Communicate: Once you have your plan in place, you can and should constantly communicate your goals and steps to your team, and have them regularly measure their progress against these. Of course, your eventual path won't follow the exact steps you've laid out, but don't worry about that. The act of laying out a path gives your team concrete targets to hit in a set time frame, and motivation to do so. Invite feedback from everyone from entry-level staff to fellow executives - and listen. Getting your whole company on board with your aspirations, and eager to work together to reach them, is key. Build a regular all-staff meeting into your schedule. At 99designs, we hold weekly all-hands meetings using videoconferencing to loop everyone in to recent accomplishments and challenges across departments, and to discuss and define next steps. When you reach a goal, publicly recognize the key team members behind it, and celebrate as a company.

Expand carefully, hire reluctantly: One big reason early startups often manage to maintain an exceptionally strong focus is scarcity of resources. What many entrepreneurs consider an impediment is actually an advantage. If you have little money and even less time, you dedicate these to the places where you'll get the most return. Funding and hiring, while bringing increased flexibility, will hurt you if their effect is to dilute your connection to your customers. Later hires will have spent less time engaging with the problems you're trying to address; they may entertain a different concept of your business and are likelier to employ broad-brush approaches that hamper your ability to laser-target your audience. This is why I always recommend startups hire only when necessary and only for highly specific positions. Can you clearly define what each person is being brought in to accomplish? Refer to your plan - where do they fit in? Just as you want to have clear goals in mind, you want to know exactly what each team member's role is in reaching your next objective. Another rule of thumb is to hold off hiring until you have 50 percent more work than the new person can accomplish. Each new hire should hit the ground running and add tangible value from day one.

Sustain the startup vibe: To me, identifying as a startup is far more about a feeling than it is about having a certain number of employees or hitting a particular revenue mark.

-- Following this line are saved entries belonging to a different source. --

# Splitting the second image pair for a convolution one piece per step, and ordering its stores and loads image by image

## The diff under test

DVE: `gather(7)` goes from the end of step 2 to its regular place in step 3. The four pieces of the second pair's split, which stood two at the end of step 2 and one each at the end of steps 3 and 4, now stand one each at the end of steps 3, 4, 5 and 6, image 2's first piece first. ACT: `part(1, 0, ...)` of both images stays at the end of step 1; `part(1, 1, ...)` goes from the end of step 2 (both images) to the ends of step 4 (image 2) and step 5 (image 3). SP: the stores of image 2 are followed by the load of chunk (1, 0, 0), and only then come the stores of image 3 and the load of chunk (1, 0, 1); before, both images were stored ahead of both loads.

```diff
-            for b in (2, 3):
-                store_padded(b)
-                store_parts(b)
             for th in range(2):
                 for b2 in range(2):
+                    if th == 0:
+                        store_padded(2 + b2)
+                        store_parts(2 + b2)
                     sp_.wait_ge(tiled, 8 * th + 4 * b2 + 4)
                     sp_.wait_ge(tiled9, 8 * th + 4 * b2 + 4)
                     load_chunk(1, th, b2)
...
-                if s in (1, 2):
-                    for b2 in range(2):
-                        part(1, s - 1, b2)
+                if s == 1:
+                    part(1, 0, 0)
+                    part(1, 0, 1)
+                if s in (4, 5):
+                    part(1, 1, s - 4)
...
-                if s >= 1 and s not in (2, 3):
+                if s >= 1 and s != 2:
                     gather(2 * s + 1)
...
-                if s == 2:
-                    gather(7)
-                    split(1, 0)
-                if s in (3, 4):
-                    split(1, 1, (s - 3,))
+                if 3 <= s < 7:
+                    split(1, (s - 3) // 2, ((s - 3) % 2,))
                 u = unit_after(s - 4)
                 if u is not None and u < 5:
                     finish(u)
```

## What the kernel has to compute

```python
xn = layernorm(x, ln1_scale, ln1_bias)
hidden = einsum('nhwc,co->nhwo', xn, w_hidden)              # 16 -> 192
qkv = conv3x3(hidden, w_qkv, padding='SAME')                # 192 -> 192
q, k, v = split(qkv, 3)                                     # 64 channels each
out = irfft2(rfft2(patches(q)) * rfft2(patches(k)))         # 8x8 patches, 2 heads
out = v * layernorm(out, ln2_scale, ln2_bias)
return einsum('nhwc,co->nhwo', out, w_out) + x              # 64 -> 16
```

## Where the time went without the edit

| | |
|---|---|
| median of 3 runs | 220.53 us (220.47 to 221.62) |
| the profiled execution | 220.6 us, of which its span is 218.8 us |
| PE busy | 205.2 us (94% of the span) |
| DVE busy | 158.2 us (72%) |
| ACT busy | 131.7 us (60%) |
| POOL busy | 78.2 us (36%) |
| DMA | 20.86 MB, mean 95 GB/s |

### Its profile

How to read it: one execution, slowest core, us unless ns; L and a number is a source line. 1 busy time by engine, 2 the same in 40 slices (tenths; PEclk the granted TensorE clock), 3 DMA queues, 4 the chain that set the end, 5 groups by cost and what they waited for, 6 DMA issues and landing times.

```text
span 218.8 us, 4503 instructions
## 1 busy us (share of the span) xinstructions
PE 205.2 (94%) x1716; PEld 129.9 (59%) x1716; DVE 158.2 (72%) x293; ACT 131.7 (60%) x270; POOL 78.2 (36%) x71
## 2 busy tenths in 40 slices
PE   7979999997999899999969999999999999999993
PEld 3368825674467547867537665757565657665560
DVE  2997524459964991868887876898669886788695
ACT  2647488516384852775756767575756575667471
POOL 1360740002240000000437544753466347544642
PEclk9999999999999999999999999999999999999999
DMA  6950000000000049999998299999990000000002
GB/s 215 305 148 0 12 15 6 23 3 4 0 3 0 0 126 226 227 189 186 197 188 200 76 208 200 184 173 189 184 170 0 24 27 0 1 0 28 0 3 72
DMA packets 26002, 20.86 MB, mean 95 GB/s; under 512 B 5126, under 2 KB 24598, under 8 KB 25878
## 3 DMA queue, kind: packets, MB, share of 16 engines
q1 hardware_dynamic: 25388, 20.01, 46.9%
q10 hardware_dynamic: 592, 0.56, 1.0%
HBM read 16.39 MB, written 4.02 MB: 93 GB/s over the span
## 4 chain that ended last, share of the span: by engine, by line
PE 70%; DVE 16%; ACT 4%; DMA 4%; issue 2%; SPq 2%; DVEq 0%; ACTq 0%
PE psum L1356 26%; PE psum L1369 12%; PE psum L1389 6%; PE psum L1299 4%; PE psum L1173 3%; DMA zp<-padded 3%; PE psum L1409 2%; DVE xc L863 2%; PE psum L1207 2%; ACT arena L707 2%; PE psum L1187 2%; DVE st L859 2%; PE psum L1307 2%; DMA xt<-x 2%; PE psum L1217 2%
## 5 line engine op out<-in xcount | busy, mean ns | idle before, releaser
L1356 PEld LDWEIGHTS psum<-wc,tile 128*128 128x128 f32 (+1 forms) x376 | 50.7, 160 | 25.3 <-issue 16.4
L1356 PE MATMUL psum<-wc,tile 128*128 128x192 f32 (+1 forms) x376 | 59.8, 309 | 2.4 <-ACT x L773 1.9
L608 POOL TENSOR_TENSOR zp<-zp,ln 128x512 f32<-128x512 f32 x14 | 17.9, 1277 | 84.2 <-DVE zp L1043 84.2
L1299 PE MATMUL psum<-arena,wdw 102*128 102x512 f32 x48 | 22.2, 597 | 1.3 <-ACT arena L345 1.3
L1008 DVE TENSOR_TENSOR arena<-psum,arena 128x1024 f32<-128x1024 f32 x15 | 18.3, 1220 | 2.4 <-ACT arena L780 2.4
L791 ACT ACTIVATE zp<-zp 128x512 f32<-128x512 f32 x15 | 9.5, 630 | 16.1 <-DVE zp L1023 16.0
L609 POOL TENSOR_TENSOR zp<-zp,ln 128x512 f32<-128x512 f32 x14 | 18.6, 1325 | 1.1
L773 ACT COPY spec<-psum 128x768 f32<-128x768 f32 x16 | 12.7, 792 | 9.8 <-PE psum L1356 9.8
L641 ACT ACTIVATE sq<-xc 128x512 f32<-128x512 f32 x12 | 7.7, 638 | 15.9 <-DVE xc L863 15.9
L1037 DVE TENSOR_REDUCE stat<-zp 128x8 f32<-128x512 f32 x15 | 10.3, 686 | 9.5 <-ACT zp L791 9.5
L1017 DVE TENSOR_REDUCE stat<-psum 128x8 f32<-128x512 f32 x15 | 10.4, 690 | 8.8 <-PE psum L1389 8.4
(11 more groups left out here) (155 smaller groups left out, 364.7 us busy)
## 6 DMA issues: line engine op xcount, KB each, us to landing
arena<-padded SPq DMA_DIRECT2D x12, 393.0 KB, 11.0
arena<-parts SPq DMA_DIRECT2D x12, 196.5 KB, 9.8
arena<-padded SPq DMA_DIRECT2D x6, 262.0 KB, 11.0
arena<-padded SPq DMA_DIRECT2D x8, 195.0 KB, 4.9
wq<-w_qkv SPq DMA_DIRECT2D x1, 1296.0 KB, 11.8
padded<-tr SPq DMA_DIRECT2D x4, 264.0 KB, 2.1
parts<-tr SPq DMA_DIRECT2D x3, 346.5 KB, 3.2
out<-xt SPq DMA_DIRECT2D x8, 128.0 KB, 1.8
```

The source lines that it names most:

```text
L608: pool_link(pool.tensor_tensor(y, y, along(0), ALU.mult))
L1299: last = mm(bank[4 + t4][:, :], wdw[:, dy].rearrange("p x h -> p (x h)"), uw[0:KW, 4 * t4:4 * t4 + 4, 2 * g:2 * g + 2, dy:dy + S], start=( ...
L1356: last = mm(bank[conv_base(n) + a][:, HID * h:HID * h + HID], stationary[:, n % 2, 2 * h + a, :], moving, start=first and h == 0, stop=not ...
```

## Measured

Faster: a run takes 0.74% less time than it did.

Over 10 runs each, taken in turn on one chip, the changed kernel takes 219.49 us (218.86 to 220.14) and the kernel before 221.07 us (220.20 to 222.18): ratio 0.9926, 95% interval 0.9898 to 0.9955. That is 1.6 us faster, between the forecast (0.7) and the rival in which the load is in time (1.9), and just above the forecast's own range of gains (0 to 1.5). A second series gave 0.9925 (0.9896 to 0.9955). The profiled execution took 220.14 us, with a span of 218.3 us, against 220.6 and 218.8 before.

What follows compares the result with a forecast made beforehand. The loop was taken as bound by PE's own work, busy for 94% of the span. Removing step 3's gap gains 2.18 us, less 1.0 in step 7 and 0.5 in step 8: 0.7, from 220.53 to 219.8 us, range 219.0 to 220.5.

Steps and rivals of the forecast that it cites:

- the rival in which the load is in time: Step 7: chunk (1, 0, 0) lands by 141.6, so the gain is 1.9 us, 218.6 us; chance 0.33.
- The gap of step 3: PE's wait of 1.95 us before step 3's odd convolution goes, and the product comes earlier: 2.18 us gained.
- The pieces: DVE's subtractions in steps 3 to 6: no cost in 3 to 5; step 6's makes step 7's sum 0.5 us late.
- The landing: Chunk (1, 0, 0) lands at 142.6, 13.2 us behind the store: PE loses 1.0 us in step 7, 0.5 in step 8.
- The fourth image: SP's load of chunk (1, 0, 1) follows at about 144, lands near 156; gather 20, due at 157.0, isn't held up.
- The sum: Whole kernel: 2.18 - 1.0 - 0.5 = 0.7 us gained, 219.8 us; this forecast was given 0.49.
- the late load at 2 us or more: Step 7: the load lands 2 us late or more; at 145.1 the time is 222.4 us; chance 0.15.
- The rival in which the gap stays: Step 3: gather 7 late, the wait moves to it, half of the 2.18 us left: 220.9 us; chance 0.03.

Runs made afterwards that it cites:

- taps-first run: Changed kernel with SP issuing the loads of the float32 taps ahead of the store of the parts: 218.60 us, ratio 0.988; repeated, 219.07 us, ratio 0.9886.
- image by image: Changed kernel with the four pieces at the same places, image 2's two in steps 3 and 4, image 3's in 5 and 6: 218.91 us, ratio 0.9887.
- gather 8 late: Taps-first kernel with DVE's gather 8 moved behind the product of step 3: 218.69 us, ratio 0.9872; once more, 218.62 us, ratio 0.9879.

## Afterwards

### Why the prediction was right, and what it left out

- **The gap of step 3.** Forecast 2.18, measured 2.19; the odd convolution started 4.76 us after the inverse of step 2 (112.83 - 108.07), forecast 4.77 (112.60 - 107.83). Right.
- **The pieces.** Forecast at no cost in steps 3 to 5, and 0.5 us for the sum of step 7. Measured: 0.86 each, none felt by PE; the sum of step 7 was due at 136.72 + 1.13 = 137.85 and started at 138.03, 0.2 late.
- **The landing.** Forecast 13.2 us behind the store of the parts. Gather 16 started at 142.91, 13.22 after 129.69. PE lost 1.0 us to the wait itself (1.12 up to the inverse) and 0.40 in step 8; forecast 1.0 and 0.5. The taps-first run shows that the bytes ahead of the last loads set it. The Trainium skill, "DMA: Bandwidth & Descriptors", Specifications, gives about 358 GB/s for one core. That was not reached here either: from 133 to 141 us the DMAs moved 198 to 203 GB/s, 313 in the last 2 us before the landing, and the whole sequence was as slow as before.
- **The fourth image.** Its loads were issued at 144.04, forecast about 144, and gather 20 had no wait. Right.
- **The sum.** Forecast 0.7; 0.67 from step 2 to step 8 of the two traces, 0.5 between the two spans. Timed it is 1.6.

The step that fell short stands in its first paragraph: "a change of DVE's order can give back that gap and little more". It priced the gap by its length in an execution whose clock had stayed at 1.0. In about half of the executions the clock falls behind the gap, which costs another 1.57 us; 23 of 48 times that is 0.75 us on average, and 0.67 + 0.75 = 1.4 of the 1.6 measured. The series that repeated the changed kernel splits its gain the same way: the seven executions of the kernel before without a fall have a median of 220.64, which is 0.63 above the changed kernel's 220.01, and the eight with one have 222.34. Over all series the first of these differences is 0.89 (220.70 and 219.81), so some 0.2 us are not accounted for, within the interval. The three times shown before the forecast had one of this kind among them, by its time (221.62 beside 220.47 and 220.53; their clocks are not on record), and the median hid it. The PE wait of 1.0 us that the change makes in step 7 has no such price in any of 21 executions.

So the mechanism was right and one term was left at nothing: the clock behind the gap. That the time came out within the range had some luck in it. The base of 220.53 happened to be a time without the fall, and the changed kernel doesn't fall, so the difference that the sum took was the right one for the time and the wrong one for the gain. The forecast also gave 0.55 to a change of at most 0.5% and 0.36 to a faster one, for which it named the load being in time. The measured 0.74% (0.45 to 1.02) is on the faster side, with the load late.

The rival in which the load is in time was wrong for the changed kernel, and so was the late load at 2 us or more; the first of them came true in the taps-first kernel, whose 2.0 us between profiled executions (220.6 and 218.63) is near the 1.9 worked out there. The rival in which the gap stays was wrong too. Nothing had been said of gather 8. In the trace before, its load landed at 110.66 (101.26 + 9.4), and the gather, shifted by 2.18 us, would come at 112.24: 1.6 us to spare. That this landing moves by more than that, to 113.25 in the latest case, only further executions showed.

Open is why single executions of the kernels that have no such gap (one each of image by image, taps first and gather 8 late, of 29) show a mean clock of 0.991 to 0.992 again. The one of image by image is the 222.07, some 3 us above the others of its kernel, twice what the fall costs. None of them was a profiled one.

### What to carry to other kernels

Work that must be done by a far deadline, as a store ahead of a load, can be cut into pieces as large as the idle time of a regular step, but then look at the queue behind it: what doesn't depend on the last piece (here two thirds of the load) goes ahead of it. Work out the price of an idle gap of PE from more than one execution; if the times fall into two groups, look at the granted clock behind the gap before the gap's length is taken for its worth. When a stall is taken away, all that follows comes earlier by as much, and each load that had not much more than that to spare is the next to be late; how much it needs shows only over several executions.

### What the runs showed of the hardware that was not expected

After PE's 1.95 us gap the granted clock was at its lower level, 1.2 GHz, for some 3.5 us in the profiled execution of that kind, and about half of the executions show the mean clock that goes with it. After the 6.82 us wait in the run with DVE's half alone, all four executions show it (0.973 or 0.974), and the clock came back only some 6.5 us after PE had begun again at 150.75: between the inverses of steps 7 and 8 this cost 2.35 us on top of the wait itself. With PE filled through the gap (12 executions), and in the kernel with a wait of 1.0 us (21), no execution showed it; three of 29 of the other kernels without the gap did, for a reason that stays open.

It's a sense of energy and enthusiasm around a project, a shared mission of running full-force toward a goal, and the recognition that each employee has a mountain of tasks to complete to get there. To be frank, everyone should feel a bit overwhelmed. Ask anyone at 99designs and I'm confident they'd tell you they feel like they're working at a startup, despite the fact that we've grown to 90 employees in six countries. This comes back to goal-setting and tracking, and creating a sense of accountability. For instance, the founders and executive team shouldn't be the only ones aware of the relevant metrics about your customers and day-to-day growth. You might post these visibly in your offices, as we do on several large-screen monitors, and regularly review them with your team, checking them against your larger goals.

Remember your roots: Expanding businesses often treat their efforts to acquire their early customers as ancient history. Resist this urge. Your early process is a roadmap for how to land each new customer - leaving out, of course, your mistakes. Train new hires in the same methods for finding, cultivating, and checking in on customers you used in the first phase of your company. Every customer interaction is a new opportunity to grow organically via good word of mouth--and that's as true when you have thousands of customers as it was when you had just a few.

Focus: it's a startup's most critical asset, and also the most fleeting. Keeping both your goals and your origins in mind as your company flourishes will enable you to continue delivering on behalf of every customer, every time.